### Records from a data collection
--

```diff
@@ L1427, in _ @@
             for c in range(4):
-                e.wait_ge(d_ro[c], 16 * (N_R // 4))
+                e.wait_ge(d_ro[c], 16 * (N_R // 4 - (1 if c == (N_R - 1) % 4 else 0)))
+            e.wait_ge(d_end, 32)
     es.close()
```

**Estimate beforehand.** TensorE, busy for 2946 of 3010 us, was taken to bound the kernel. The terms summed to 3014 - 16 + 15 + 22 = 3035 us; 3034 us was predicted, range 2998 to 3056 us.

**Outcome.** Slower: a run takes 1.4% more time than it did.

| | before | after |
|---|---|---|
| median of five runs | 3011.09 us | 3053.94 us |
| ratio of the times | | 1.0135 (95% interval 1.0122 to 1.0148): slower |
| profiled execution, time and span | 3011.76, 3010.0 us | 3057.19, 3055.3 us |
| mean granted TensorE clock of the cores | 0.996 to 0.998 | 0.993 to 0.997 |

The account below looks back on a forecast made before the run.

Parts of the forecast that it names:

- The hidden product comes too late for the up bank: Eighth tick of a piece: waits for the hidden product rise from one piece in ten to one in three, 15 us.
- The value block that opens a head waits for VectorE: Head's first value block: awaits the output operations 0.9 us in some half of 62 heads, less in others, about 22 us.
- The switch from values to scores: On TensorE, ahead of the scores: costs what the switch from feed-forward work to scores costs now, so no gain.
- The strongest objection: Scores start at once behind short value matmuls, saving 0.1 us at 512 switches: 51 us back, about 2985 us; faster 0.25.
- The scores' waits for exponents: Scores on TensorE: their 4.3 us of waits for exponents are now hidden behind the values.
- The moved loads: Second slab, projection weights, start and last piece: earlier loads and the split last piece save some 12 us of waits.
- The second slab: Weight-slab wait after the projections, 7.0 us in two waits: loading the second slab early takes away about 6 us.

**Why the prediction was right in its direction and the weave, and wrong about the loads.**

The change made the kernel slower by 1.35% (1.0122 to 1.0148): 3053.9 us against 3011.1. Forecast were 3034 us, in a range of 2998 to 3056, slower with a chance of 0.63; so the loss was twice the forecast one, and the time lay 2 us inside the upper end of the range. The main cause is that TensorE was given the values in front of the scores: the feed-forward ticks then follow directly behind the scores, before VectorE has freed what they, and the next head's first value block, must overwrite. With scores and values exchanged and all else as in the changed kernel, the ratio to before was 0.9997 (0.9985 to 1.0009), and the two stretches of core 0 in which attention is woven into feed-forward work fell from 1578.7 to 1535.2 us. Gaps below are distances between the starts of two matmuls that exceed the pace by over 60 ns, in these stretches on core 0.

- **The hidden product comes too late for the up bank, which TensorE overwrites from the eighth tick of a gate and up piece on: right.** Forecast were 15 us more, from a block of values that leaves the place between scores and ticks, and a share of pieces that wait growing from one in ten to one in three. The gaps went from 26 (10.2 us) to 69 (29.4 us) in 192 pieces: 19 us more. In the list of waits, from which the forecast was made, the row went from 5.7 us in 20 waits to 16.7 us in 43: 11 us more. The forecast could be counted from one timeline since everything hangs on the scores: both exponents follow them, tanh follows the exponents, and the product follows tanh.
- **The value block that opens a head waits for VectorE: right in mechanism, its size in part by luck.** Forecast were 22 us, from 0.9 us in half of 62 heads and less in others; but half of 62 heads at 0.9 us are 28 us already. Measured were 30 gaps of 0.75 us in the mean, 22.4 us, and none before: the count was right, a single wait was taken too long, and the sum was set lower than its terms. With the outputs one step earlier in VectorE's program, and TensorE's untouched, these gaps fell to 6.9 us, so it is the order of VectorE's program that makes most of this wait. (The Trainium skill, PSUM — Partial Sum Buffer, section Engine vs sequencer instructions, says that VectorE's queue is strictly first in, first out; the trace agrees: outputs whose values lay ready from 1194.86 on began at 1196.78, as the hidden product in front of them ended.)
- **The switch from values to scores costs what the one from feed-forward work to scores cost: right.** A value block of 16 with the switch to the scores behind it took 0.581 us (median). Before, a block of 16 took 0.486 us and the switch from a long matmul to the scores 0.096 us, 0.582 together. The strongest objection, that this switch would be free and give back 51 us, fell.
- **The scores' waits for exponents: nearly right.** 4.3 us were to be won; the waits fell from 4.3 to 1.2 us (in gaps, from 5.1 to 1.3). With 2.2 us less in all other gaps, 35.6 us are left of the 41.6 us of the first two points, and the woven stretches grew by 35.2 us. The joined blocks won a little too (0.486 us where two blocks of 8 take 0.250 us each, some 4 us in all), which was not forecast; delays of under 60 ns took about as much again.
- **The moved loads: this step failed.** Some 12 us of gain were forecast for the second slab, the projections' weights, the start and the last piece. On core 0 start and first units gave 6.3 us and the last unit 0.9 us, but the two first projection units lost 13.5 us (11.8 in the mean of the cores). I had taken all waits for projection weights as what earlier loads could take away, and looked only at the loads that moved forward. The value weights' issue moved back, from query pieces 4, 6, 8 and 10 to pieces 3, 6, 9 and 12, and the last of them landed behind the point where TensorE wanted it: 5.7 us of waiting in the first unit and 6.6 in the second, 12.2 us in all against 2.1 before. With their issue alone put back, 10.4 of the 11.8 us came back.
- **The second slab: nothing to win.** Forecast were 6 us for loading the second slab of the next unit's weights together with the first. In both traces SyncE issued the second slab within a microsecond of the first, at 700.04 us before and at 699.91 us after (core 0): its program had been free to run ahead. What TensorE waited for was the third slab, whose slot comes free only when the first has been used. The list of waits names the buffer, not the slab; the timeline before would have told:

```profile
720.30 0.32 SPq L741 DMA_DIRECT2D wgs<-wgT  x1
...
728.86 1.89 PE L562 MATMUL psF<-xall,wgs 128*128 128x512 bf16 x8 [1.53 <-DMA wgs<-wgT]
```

--

### EXERCISE AIM
Lines in the records above that carry the word "woven" are to be located and copied.

### COMPLETED EXERCISE
The change made the kernel slower by 1.35% (1.0122 to 1.0148): 3053.9 us against 3011.1. Forecast were 3034 us, in a range of 2998 to 3056, slower with a chance of 0.63; so the loss was twice the forecast one, and the time lay 2 us inside the upper end of the range. The main cause is that TensorE was given the values in front of the scores: the feed-forward ticks then follow directly behind the scores, before VectorE has freed what they, and the next head's first value block, must overwrite. With scores and values exchanged and all else as in the changed kernel, the ratio to before was 0.9997 (0.9985 to 1.0009), and the two stretches of core 0 in which attention is woven into feed-forward work fell from 1578.7 to 1535.2 us. Gaps below are distances between the starts of two matmuls that exceed the pace by over 60 ns, in these stretches on core 0.
- **The scores' waits for exponents: nearly right.** 4.3 us were to be won; the waits fell from 4.3 to 1.2 us (in gaps, from 5.1 to 1.3). With 2.2 us less in all other gaps, 35.6 us are left of the 41.6 us of the first two points, and the woven stretches grew by 35.2 us. The joined blocks won a little too (0.486 us where two blocks of 8 take 0.250 us each, some 4 us in all), which was not forecast; delays of under 60 ns took about as much again.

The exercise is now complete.